The third quarter ended on a significantly more uncomfortable note after the comparative calm of the summer.
Inflation is proving to be more stubborn than the advertised ‘transient’ and central banks are moving towards tapering and a recognition that rates will have to go up next year. Not before time, but I don’t envy them the management of the taper. Bond markets took notice and fell, taking the UK ten-year yield back up to 1% (it had been trading close to 0.5% in the summer) and the US ten-year to 1.5%. Long-dated gilts are now down by around 15% over the year, having fallen 10% over the past five weeks.
The combination of pent-up demand post COVID-19 with supply and transport shortages and rising energy costs is pushing up inflation and making a mockery of the forecasts. Increasingly, the wage pressures are there to see too, and it is not surprising to hear Jerome Powell state that the ‘conditions have been met’. Presumably we will hear shortly whether Chairman Powell is to be granted another term at the Federal Reserve.
Domestically, we have been treated to some extra, home grown, problems (many thanks to Brexit) including shortages of HGV drivers, agricultural workers, pig butchers etc. Now (ever reliable) the BBC is pushing a ‘winter of discontent’ theme... I think it is unfortunate that Andrew Bailey is now talking about the supply shortages being ‘transient’. I hope he is right, but it is time for a change in the dialogue.

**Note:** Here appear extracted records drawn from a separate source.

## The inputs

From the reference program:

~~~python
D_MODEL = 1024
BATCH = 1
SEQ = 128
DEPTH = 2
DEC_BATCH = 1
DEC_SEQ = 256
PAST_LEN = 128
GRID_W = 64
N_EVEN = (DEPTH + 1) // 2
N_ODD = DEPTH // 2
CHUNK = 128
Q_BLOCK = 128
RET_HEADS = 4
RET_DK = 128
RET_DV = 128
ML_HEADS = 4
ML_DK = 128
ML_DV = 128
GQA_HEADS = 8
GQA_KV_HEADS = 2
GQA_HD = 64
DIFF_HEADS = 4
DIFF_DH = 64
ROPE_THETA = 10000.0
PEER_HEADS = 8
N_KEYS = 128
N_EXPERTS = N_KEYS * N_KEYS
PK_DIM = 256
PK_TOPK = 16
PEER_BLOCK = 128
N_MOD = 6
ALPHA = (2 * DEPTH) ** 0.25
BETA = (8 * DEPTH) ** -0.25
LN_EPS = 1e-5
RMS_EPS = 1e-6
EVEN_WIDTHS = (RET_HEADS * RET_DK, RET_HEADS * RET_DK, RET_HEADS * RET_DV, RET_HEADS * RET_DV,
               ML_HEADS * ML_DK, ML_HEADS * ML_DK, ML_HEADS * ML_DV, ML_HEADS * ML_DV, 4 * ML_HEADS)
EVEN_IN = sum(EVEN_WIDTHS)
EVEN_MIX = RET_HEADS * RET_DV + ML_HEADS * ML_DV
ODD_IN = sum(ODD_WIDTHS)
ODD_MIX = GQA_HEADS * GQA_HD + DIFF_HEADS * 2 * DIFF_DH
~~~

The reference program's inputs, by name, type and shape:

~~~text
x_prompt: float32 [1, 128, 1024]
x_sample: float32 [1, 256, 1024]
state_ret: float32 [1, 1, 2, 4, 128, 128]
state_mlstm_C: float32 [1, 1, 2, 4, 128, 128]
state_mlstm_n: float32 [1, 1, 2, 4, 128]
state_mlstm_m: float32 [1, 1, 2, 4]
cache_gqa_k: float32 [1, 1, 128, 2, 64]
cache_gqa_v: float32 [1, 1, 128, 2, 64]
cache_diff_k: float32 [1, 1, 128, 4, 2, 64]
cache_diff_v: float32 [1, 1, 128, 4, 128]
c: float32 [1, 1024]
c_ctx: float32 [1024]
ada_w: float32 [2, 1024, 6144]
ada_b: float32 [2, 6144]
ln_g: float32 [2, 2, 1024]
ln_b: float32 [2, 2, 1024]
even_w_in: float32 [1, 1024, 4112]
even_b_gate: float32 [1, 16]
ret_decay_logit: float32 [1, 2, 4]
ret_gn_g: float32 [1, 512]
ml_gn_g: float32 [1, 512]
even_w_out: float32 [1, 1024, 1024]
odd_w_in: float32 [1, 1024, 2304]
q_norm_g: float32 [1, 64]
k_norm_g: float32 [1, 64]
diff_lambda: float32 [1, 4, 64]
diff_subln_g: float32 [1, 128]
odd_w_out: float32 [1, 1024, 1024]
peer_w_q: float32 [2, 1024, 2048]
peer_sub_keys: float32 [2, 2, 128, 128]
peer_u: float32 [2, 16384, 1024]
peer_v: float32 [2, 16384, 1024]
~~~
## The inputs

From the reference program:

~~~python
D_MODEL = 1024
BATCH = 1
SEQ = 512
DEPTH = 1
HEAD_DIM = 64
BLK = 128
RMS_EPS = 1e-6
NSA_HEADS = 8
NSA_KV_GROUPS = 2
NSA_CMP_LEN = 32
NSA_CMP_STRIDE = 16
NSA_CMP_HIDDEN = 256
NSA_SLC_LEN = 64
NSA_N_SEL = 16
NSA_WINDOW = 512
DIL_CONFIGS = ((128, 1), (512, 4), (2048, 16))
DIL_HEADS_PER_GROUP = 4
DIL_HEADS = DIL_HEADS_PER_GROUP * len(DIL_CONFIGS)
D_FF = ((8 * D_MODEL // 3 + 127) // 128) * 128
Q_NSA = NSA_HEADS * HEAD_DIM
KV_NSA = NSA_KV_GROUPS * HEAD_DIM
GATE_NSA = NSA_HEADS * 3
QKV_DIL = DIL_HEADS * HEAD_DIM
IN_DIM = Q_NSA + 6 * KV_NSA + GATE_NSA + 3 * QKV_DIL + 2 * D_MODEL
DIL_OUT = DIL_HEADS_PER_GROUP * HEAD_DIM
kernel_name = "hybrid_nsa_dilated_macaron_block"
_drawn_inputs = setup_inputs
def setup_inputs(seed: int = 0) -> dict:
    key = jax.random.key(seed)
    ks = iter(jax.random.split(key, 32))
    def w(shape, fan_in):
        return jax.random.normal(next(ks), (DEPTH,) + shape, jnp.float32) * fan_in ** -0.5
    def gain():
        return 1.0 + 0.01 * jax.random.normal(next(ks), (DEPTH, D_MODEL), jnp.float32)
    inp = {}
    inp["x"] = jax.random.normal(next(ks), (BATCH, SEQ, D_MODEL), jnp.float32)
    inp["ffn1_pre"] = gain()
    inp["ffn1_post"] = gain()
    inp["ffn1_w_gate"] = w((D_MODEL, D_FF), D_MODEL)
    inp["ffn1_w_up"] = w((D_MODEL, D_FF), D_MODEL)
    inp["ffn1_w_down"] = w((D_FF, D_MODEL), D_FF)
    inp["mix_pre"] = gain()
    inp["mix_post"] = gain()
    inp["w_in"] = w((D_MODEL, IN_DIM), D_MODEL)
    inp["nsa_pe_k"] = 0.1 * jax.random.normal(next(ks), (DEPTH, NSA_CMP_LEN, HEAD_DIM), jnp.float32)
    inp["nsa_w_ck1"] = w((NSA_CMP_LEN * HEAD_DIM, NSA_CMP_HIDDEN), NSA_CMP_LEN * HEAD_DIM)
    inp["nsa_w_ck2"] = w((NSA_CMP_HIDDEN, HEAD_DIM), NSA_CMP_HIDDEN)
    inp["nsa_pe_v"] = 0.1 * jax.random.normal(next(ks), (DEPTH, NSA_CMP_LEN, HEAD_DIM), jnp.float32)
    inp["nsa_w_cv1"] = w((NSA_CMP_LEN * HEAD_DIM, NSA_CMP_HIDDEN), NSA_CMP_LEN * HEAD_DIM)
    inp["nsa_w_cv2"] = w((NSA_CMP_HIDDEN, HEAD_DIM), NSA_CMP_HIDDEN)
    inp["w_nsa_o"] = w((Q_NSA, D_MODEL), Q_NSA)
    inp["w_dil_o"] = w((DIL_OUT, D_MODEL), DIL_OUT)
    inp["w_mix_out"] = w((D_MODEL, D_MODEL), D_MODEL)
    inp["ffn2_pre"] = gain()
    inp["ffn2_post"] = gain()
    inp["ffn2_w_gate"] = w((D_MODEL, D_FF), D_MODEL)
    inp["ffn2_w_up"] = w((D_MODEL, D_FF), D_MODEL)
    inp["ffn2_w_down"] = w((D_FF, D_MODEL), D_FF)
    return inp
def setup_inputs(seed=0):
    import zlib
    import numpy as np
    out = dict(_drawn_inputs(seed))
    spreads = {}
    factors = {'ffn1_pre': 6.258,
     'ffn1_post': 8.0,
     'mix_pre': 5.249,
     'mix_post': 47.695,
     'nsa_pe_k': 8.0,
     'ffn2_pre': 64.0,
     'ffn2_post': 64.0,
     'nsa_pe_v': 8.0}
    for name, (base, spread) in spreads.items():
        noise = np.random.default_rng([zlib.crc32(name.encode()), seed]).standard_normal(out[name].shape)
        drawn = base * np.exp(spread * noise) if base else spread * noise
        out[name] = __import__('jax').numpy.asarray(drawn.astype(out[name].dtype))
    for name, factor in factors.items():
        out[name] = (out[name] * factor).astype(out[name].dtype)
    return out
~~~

Meanwhile, China has again been illustrating the limits to acceptable capitalism as the true state of the heavily indebted Evergrande Group was revealed. There is little doubt that this will lead to lower growth for China as property is such an important part of their economy, though they do have ‘levers to pull’ and the Renminbi has remained steady.
Unsurprisingly, US stocks had their worst month of the year with the markets down around 5% including the tech sector. The same was true of most equity markets, though London’s headline indices were shielded by a sharp rally in the major oil companies, which still represent a significant slice of the market. Japanese stocks bucked the trend with a rally on the back of the change in political leadership.
Amidst the gloom, we should perhaps not lose sight of the fact that we do appear to be emerging from the pandemic (as I write Merck has announced successful trials of a Covid-19 antiviral pill). The UK economy is now running at 103% of pre-COVID levels (Jefferies EAR research), while Europe is almost back to pre-COVID levels. The US has struggled with the latest wave of the delta variant but this is now declining rapidly and their recovery appears to be back on track.